About this task
From the line containing "normalise(1, 5, 3)" through the last line, print the records exactly and nothing else.

Dataset items:

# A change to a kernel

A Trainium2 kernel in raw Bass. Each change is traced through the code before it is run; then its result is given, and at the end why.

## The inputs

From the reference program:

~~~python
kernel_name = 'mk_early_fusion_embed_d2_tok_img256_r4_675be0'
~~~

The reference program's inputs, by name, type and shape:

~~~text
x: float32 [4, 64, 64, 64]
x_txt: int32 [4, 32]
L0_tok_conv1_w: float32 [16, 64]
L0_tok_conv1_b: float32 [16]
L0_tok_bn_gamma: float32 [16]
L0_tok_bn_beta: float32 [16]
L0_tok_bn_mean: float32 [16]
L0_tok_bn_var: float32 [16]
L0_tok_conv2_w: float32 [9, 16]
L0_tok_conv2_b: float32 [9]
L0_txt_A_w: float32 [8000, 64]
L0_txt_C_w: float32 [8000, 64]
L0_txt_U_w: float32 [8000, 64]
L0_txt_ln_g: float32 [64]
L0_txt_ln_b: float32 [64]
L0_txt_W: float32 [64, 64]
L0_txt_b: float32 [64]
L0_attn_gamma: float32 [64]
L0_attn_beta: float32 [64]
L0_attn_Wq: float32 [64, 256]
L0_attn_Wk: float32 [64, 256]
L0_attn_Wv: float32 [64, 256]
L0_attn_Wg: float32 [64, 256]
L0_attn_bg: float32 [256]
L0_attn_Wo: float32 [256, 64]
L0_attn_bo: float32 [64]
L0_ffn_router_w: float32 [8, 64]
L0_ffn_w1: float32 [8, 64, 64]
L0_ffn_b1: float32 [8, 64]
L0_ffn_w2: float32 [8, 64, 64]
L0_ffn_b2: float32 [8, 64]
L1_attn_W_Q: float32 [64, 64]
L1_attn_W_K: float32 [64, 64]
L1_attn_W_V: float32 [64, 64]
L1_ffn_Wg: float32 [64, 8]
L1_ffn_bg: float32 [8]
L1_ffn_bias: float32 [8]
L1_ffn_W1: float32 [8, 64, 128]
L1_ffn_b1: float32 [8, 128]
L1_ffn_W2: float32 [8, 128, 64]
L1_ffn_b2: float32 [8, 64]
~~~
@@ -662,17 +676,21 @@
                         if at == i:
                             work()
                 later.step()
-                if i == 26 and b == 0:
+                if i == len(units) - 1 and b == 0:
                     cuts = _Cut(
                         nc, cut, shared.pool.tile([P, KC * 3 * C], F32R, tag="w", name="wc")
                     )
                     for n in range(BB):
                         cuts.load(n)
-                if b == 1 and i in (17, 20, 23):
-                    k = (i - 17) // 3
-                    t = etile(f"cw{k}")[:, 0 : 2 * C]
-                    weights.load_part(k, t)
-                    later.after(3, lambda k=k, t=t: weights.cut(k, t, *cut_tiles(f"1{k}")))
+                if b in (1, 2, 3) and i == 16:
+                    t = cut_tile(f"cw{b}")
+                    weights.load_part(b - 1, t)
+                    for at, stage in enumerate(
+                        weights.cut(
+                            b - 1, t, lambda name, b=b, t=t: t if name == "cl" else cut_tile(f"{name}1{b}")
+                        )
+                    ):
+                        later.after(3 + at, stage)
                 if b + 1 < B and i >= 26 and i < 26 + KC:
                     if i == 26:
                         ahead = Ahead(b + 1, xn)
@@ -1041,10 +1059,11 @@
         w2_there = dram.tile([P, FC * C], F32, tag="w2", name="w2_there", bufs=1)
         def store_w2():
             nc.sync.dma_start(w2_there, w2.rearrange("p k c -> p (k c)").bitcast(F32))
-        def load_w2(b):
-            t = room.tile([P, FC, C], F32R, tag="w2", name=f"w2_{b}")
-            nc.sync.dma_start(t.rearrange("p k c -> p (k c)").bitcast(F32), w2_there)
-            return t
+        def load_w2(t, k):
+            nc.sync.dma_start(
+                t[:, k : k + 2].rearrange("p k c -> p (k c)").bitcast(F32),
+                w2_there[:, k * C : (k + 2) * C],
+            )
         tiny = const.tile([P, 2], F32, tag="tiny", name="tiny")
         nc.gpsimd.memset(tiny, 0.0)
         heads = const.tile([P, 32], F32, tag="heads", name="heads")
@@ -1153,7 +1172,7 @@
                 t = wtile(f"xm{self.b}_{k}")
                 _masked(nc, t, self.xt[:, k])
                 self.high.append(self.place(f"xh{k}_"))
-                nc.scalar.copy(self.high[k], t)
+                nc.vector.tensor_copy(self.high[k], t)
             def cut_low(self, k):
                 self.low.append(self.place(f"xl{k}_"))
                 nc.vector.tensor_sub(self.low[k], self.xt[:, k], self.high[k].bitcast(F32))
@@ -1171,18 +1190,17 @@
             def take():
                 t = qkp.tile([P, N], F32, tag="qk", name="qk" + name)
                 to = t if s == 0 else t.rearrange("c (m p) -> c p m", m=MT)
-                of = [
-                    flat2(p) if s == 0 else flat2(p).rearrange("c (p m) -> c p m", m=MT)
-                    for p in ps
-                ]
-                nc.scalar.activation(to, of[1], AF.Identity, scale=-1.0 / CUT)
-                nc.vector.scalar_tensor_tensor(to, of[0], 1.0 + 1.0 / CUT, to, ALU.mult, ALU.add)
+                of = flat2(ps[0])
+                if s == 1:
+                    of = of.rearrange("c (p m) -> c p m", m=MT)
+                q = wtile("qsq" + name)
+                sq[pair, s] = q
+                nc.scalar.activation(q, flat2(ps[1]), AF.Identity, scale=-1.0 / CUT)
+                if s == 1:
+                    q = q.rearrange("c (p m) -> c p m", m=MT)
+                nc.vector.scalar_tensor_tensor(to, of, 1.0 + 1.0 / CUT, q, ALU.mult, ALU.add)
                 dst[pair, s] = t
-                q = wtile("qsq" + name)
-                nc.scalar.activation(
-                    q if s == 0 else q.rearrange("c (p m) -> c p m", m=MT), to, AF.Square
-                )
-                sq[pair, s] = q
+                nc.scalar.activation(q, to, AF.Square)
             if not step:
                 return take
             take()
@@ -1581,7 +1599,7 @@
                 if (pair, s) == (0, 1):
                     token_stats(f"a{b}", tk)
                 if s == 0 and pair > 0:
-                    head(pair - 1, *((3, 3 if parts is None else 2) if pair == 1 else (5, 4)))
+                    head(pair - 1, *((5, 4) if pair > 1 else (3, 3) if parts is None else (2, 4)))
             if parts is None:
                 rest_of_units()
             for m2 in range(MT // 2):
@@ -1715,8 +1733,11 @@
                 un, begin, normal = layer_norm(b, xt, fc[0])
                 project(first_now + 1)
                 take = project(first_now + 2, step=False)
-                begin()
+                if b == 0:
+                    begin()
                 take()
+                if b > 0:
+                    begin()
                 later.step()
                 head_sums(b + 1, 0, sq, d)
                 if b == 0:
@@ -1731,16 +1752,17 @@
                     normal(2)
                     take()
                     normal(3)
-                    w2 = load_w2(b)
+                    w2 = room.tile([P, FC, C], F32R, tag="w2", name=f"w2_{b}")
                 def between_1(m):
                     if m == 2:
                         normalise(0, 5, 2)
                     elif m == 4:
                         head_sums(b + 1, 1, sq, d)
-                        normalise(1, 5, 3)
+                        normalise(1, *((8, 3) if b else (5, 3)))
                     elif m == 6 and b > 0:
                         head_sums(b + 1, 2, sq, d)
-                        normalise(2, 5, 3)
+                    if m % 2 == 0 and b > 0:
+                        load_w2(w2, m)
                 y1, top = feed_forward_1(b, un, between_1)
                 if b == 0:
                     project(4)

Exercise response
-                        normalise(1, 5, 3)
+                        normalise(1, *((8, 3) if b else (5, 3)))
                     elif m == 6 and b > 0:
                         head_sums(b + 1, 2, sq, d)
-                        normalise(2, 5, 3)
+                    if m % 2 == 0 and b > 0:
+                        load_w2(w2, m)
                 y1, top = feed_forward_1(b, un, between_1)
                 if b == 0:
                     project(4)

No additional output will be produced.